The man from the Soil Association wasn't quite so keen. But, y'know, I've tasted the toms meself and they're really very good. And although I've never owned a pair of bamboo sandals in my life, it surely must be better for the environment than shipping veggies from southern Europe, or, heaven forbid, flying them in over our heads from Africa! Anyhow, take a listen and see what you think.

Click here to listen on BBC iPlayer (35 mins 22 secs in)

Saturday, March 29, 2008

Green Piece

Lumme! My item about Charlotte Green getting the giggles on Radio 4's Today Programme yesterday has already attracted almost 12,000 25,000 30,000 viewers on ECR TV! That's more than treble the viewers your ratepayer-funded Kent TV gets in a week!

So in true BBC style, here's a repeat.

Friday, March 28, 2008

Charlotte's Corpse

Cripes! It's every performer's worst nightmare! Did anyone else hear normally straight-laced-sounding Radio 4 newsreader Charlotte Green cracking up on the Today Programme this morning? Apparently some joker in the studio had whispered in her ear that a newly discovered, 150 year old recording of somebody singing Au Clair de la Lune sounded like 'a bee in a jam jar', and it all went downhill from there.

Take a listen. And I defy you not be be cracking up too by the end of it!
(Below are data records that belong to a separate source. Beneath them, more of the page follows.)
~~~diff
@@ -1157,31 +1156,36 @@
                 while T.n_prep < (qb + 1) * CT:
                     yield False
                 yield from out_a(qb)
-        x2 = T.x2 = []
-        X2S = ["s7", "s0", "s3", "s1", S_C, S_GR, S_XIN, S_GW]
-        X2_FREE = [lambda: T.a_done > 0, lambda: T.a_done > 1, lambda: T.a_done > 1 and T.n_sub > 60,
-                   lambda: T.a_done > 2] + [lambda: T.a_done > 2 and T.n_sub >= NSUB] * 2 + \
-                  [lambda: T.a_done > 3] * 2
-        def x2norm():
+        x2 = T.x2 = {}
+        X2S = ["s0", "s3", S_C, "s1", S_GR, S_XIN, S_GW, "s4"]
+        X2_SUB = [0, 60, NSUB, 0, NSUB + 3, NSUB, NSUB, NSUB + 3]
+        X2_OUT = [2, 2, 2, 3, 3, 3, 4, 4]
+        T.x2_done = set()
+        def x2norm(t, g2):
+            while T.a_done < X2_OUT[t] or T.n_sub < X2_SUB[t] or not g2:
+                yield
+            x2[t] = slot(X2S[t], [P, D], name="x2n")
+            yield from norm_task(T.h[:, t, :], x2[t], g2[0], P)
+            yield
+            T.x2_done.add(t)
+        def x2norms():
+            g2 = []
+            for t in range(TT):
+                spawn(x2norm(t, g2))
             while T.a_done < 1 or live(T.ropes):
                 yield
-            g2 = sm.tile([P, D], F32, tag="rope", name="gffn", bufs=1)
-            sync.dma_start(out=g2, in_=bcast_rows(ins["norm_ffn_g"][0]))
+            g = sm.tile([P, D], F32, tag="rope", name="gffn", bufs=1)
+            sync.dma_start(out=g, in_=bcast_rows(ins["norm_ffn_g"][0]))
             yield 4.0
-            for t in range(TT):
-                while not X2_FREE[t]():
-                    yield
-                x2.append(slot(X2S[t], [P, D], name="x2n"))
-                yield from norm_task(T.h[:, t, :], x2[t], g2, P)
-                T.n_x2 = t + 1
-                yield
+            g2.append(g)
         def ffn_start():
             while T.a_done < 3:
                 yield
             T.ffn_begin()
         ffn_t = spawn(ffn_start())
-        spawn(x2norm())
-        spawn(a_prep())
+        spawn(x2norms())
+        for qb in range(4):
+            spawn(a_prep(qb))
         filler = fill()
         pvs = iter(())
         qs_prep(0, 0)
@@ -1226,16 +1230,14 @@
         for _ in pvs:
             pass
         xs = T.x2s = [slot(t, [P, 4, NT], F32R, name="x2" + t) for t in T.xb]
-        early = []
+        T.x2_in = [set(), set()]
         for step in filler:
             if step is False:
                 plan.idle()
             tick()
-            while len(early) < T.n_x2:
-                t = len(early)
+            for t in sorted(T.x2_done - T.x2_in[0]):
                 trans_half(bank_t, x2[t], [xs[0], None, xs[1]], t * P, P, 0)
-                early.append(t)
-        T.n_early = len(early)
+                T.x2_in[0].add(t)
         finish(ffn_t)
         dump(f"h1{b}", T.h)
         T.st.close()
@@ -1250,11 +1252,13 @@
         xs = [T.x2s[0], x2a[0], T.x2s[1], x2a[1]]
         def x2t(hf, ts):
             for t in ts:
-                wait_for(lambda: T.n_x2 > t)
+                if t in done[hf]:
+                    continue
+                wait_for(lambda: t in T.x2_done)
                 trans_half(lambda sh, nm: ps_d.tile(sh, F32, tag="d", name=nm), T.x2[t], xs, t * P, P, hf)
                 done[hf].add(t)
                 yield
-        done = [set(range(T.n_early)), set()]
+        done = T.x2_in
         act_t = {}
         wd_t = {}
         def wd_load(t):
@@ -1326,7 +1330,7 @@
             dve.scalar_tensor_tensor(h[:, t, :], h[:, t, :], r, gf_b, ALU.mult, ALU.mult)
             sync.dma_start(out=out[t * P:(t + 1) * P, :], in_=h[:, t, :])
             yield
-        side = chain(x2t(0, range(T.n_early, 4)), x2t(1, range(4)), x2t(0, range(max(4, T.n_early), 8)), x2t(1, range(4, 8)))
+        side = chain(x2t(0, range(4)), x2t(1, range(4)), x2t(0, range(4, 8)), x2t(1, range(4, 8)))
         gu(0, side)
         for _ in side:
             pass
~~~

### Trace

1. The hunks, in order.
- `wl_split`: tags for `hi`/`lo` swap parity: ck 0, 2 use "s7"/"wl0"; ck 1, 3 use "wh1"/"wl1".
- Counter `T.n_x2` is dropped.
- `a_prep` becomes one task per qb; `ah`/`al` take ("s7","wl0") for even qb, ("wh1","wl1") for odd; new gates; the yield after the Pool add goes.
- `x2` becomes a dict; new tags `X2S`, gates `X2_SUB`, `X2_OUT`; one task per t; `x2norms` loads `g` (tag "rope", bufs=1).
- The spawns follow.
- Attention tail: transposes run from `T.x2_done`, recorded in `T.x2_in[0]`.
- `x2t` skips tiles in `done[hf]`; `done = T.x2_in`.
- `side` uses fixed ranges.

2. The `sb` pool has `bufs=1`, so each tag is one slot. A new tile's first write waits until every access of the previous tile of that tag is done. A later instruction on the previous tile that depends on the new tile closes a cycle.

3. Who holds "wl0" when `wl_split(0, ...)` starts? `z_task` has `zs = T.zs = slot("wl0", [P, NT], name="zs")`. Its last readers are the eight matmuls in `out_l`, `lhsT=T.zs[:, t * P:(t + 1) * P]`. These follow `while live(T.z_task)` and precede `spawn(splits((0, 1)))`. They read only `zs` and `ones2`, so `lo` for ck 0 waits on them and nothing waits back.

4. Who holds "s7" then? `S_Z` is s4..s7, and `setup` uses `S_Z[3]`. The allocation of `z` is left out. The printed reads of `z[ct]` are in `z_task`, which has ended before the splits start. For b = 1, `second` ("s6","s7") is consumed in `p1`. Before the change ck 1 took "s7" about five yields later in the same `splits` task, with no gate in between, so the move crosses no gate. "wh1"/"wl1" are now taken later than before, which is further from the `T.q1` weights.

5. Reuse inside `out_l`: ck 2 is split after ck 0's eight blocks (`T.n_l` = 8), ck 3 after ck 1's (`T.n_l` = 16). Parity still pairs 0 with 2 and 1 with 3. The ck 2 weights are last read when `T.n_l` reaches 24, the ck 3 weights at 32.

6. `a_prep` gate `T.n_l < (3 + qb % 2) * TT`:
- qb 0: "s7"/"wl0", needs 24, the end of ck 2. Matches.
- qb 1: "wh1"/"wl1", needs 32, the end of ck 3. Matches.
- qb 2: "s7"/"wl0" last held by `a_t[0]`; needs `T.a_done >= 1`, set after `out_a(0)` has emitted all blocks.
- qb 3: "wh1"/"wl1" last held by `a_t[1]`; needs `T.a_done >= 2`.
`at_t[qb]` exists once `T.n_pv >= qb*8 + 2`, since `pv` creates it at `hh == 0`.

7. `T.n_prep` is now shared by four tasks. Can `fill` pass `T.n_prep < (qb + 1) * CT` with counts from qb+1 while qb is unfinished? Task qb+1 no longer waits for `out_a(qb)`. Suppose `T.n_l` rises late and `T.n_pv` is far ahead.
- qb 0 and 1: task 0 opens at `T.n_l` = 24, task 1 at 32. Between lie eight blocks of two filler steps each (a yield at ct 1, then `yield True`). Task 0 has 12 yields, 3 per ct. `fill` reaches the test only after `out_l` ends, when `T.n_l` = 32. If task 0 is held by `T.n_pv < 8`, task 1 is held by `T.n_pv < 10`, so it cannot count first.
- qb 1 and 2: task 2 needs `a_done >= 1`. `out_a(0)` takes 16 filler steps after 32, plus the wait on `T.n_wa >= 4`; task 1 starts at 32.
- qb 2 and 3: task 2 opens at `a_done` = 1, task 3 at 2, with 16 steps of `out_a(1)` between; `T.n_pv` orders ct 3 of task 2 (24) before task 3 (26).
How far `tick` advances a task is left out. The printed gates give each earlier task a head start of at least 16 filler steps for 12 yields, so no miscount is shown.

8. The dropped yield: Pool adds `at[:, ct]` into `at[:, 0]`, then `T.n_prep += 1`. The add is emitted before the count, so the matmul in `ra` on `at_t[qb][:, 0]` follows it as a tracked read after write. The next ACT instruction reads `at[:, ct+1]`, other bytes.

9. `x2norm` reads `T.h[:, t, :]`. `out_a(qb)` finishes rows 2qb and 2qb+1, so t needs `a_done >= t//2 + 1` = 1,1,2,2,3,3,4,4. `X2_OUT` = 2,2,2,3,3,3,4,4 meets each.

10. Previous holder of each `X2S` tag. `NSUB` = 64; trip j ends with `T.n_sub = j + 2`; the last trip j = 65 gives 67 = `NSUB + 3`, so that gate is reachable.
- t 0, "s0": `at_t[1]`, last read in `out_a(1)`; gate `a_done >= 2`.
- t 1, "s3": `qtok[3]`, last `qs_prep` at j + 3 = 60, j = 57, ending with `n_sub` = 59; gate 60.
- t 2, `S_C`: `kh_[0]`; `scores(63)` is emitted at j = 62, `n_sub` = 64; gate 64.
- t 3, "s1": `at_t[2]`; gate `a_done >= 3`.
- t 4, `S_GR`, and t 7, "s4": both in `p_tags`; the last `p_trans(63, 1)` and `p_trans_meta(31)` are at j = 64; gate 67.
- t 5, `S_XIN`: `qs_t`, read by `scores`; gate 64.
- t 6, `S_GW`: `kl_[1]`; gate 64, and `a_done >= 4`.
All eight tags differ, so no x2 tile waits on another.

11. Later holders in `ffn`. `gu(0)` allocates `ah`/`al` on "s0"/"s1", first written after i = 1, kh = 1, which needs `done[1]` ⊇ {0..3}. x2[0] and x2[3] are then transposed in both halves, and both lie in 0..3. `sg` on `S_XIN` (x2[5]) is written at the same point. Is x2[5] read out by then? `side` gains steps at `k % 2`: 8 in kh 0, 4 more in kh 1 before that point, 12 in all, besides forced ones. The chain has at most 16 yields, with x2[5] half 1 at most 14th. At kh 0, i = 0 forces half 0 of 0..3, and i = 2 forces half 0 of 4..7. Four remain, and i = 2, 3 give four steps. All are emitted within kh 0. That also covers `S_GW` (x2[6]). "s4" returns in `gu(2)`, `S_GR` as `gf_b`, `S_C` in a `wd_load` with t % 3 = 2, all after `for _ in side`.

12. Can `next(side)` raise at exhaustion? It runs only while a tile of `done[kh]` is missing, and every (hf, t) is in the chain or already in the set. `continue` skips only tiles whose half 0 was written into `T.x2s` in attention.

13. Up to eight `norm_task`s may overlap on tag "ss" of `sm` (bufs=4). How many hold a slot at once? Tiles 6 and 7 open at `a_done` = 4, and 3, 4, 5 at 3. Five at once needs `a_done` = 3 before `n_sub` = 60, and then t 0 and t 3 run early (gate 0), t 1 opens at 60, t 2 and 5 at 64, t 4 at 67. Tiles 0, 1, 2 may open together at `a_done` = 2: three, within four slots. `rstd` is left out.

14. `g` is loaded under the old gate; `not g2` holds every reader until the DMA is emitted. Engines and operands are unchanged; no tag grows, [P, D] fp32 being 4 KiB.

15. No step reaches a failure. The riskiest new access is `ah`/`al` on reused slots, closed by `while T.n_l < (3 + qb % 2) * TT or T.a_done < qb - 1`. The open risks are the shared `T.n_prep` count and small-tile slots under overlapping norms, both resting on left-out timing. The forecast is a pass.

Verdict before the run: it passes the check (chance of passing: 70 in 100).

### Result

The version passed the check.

Wednesday, November 14, 2007

All Mod Cons

Augustus Pugin, Ramsgate's most illustrious architectural son, is featured all this week on Radio 4. God's Architect: Pugin and the Building of Romantic Britain by Rosemary Hill is currently Book of the Week, and it's just getting to the interesting stuff about the Millionaire's Playground.

Apparently our Puge was besotted with the place, and built what's described as the world's first 'modern home' here. The Grange, pictured above, was way ahead of its time, and boasted plasma tellies, Smeg appliances and a wet room.

Don't worry if you've not tuned in so far. You can listen to all five episodes, narrated by Haydn Gwynne, on the Radio 4 website for the next seven days. You'll just love the part where the plumbers arrive with the wrong Jacuzzi!